What do the New York Giants see in Azeez?
Ojulari is arguably the top pass-rushing prospect in the 2021 draft class, but he lacks the ideal size at 6’2” and 249 pounds. Nonetheless, he has stellar pass rush moves and great speed off the line of scrimmage. In fact, he reminds me slightly of Osi Umenyiora, who was only slightly bigger than Ojulari during his playing days. The elite speed he has from the snap of the football to getting after the quarterback is what makes Azeez such an exciting young player.
Last season, the Georgia stand-out tallied 9.5 sacks and 12.5 tackles for a loss, including three sacks in the Peach Bowl — the biggest stage of his young career. While he might lack the ideal length for a 3-4 outside linebacker, I don’t believe that will be a primary issue, as his arms extend beyond 34 inches, which only Gregory Rousseau, Jason Oweh, and Joe Tryon can match from the top options this year.

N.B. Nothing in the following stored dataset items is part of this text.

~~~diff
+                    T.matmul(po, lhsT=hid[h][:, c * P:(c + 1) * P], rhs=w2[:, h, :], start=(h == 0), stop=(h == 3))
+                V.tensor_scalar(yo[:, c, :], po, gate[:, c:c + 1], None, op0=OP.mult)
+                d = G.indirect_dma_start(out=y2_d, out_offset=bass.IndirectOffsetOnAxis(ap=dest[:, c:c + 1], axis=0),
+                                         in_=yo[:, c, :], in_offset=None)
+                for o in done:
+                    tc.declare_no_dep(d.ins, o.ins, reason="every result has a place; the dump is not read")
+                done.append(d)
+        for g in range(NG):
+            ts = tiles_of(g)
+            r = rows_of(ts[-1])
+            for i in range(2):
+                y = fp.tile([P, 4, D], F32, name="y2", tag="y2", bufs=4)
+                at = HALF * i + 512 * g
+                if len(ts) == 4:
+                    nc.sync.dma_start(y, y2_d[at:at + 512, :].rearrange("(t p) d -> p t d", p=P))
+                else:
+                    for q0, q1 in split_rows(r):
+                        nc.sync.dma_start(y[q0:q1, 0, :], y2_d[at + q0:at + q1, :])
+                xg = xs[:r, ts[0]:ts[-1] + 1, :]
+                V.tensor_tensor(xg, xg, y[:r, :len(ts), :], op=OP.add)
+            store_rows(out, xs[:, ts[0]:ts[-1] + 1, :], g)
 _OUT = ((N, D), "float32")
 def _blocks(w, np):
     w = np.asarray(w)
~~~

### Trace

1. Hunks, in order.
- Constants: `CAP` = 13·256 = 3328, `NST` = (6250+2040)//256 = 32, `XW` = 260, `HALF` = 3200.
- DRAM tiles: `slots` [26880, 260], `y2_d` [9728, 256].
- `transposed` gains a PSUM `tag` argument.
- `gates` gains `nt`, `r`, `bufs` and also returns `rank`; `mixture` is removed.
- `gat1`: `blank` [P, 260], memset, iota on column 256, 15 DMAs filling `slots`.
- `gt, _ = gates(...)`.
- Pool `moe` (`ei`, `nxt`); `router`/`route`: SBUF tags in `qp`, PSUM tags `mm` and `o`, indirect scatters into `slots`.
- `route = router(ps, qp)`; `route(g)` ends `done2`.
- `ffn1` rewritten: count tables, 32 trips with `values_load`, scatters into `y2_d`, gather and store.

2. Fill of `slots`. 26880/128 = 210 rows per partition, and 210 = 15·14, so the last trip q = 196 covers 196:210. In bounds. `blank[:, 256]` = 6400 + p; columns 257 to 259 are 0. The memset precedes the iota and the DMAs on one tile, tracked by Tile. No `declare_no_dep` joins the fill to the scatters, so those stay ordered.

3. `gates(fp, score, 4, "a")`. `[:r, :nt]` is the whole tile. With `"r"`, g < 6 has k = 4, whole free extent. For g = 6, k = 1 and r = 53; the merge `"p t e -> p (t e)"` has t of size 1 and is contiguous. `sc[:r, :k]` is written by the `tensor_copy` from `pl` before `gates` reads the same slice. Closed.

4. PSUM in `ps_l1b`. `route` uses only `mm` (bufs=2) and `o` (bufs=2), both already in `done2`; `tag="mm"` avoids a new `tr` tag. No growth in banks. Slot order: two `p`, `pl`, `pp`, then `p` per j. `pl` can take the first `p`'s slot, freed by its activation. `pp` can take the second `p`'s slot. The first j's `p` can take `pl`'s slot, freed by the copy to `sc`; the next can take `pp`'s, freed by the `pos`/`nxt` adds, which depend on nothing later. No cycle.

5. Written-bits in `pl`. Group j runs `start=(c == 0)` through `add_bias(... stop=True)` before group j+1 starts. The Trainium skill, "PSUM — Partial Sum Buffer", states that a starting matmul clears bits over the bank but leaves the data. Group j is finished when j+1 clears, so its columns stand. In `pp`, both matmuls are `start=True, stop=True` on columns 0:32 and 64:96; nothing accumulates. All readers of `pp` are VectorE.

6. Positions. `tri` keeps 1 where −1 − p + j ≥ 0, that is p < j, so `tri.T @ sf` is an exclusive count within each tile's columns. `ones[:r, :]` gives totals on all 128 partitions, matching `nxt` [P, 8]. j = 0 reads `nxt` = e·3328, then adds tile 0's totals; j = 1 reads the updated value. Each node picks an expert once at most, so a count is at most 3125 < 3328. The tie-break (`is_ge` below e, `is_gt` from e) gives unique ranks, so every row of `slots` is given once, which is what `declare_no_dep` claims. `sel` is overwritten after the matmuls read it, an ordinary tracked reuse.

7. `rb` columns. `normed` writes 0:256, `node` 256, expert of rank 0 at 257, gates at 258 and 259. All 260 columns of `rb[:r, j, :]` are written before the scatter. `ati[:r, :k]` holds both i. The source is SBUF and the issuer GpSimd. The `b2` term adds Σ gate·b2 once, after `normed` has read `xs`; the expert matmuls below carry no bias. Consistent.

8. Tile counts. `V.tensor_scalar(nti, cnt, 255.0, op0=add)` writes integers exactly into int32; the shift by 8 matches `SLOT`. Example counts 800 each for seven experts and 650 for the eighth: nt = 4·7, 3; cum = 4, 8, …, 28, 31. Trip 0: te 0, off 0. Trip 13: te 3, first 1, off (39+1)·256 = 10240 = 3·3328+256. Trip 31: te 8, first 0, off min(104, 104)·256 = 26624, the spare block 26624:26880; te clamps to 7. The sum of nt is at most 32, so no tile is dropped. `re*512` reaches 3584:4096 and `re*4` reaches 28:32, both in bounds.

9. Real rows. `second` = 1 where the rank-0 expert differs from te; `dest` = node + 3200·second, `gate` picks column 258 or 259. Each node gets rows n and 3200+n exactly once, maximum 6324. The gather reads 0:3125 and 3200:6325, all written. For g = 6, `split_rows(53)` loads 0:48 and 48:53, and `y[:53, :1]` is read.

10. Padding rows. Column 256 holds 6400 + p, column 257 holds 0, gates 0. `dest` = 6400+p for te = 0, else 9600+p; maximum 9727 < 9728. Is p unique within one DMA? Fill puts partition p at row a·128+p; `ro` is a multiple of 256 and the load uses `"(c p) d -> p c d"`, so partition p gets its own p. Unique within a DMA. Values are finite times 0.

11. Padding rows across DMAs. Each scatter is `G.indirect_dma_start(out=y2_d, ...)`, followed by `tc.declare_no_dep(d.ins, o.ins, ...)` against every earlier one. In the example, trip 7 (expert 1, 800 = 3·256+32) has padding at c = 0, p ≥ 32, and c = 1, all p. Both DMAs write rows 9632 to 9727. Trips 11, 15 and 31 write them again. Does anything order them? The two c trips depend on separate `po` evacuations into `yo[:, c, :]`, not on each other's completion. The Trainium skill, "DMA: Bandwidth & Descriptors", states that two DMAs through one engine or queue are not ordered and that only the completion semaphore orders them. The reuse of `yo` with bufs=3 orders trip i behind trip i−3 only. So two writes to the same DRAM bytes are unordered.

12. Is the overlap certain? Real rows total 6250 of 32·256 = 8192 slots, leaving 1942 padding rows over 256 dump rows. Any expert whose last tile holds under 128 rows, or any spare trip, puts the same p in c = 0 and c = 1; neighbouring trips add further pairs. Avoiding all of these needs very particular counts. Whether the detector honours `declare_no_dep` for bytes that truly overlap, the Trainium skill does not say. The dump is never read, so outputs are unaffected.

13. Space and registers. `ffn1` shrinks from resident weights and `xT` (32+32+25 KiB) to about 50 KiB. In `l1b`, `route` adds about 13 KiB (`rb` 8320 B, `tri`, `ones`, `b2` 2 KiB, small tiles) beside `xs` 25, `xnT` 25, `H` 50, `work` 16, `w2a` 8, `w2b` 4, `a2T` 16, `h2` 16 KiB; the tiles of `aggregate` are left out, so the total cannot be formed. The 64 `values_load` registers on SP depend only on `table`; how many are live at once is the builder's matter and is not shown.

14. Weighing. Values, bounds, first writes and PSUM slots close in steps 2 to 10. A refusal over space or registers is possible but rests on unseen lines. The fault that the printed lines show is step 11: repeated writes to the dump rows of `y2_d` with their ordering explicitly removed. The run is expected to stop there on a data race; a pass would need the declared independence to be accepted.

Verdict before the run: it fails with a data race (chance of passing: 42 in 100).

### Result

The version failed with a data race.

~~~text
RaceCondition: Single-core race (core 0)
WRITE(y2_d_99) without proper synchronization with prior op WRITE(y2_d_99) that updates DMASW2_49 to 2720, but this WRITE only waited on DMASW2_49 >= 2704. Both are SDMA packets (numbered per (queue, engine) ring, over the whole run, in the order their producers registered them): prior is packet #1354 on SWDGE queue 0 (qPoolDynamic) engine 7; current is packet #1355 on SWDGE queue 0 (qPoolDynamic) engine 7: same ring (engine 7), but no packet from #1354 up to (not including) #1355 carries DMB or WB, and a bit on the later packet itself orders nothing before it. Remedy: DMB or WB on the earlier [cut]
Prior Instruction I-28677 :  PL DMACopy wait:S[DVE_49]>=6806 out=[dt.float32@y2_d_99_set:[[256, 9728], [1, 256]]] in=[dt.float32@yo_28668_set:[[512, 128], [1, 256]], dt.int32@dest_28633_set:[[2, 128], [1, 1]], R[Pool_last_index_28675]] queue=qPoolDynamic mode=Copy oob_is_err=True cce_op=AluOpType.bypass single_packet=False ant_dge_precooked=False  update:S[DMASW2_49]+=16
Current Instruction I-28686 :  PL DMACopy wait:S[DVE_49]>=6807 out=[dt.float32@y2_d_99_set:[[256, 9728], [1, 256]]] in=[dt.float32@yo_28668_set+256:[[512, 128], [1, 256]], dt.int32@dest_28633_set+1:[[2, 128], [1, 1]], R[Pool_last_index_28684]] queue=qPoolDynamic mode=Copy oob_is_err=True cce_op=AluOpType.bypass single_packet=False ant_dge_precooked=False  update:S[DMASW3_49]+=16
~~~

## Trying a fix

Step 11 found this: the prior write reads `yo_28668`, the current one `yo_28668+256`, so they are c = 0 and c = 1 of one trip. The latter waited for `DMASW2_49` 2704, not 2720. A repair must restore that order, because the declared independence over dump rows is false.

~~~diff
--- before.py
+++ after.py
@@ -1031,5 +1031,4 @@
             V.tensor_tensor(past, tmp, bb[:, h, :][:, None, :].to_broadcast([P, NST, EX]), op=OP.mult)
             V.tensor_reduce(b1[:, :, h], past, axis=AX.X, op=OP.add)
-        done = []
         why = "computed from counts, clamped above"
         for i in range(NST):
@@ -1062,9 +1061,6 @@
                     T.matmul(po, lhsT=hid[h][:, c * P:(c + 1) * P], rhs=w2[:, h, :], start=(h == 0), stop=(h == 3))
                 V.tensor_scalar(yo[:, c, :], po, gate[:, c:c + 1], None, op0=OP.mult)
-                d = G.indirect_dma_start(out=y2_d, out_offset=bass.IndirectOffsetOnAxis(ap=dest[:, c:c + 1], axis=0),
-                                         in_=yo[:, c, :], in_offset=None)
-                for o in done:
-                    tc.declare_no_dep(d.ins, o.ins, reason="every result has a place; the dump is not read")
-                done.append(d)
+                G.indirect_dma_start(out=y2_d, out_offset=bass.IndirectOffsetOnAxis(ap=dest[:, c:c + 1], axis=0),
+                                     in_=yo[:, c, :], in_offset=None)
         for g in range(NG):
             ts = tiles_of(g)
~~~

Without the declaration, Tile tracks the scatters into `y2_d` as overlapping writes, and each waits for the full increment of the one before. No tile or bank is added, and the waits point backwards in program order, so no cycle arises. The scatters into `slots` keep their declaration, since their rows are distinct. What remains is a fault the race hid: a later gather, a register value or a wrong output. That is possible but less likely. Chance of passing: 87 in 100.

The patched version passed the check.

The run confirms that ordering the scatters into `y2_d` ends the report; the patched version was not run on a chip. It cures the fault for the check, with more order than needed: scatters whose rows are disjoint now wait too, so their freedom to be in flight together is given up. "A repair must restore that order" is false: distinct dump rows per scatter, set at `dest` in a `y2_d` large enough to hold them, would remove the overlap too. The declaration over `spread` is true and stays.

Ultimately, the Giants ranked 40th in sacks last year, an exceptional number based on who they had available on game day. With Lorenzo Carter and Oshane Ximines going down early in the season, the Giants were forced to utilize Carter Coughlin and Jabaal Sheard predominately. Getting back Carter and Ximines will be fantastic, but adding another option like Ojulari would upgrade the unit enough to feel confident about having a top-five defense.
However, selecting him with the 11th overall pick might be a bit overzealous, especially with sure-fire talent likely to be on the board. Taking a guarantee over a player with upside seems like a more efficient move. Nonetheless, the Giants don’t really seem bothered by traditional BPA strategies and prefer to take their own approach toward building a roster.